A Gender Rights Activist working with the tribal and marginalized communities in india, Srilekha is a PhD scholar working on understanding body and sexuality among tribal girls, to fill the gaps in research around indigenous women and their stories. Srilekha has worked extensively at the grassroots level with community based organisations, through several advocacy initiatives around Gender, Mental Health, Menstrual Hygiene and Sexual and Reproductive Health Rights (SRHR) for the indigenous in Jharkhand, over the last 6 years.

Srilekha has also contributed to sustainable livelihood projects and legal aid programs for survivors of sex trafficking. She has been conducting research based programs on maternal health, mental health, gender based violence, sex and sexuality. Her interest lies in conducting workshops for young people on life skills, feminism, gender and sexuality, trauma, resilience and interpersonal relationships.

A Guwahati-based college student pursuing her Masters in Tata Institute of Social Sciences, Bidisha started the #BleedwithDignity campaign on the technology platform Change.org, demanding that the Government of Assam install
biodegradable sanitary pad vending machines in all government schools across the state. Her petition on Change.org has already gathered support from over 90000 people and continues to grow.

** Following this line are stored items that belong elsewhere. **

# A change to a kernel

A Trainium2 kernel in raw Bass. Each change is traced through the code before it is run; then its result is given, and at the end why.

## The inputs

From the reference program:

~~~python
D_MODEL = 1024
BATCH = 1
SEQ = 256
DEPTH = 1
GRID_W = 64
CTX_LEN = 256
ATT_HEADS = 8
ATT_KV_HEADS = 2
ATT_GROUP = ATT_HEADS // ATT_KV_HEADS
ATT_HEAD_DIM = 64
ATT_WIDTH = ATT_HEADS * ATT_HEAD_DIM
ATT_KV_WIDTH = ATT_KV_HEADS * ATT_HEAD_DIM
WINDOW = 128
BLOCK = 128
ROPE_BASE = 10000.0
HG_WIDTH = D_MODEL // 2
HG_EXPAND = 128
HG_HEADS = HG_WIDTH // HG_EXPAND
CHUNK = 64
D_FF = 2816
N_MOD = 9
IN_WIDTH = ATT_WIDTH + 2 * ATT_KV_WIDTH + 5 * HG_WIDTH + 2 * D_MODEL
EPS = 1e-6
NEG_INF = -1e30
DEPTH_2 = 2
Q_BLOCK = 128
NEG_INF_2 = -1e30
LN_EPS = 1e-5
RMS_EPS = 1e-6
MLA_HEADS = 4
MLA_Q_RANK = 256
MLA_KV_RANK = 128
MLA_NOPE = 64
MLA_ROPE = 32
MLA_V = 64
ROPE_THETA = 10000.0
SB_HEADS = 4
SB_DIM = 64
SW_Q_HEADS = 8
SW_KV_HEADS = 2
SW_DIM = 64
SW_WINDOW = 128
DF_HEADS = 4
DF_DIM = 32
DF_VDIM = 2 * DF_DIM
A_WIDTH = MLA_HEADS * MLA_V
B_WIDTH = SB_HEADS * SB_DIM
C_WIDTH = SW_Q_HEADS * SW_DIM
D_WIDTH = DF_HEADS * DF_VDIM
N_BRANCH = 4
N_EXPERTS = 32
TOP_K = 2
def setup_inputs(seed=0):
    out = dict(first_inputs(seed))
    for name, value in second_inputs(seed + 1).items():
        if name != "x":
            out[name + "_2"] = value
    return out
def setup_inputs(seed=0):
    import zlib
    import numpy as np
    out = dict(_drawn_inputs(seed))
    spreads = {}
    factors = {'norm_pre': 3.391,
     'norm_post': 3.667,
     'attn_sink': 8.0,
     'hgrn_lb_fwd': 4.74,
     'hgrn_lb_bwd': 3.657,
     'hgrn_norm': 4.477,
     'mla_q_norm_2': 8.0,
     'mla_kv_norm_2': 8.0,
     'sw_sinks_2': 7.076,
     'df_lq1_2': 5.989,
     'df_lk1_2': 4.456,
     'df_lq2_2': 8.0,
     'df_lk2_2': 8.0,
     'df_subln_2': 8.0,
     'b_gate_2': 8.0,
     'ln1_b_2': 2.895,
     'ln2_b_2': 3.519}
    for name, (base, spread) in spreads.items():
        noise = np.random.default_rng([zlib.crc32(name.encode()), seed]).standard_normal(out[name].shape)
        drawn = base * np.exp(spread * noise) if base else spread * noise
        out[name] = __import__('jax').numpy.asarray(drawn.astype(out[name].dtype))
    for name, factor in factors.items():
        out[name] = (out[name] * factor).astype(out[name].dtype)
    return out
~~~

Bidisha was selected in Change.org’s flagship program ‘She Creates Change’ having run successful online advocacy
campaigns, which were widely recognised. Through the #BleedwithDignity campaign; she organised and celebrated World Menstrual Hygiene Day, 2019 in Guwahati, Assam by hosting a wall mural by collaborating with local organisations. The initiative was widely covered by national and local media, and the mural was later inaugurated by the event’s chief guest Commissioner of Guwahati Municipal Corporation (GMC) Debeswar Malakar, IAS.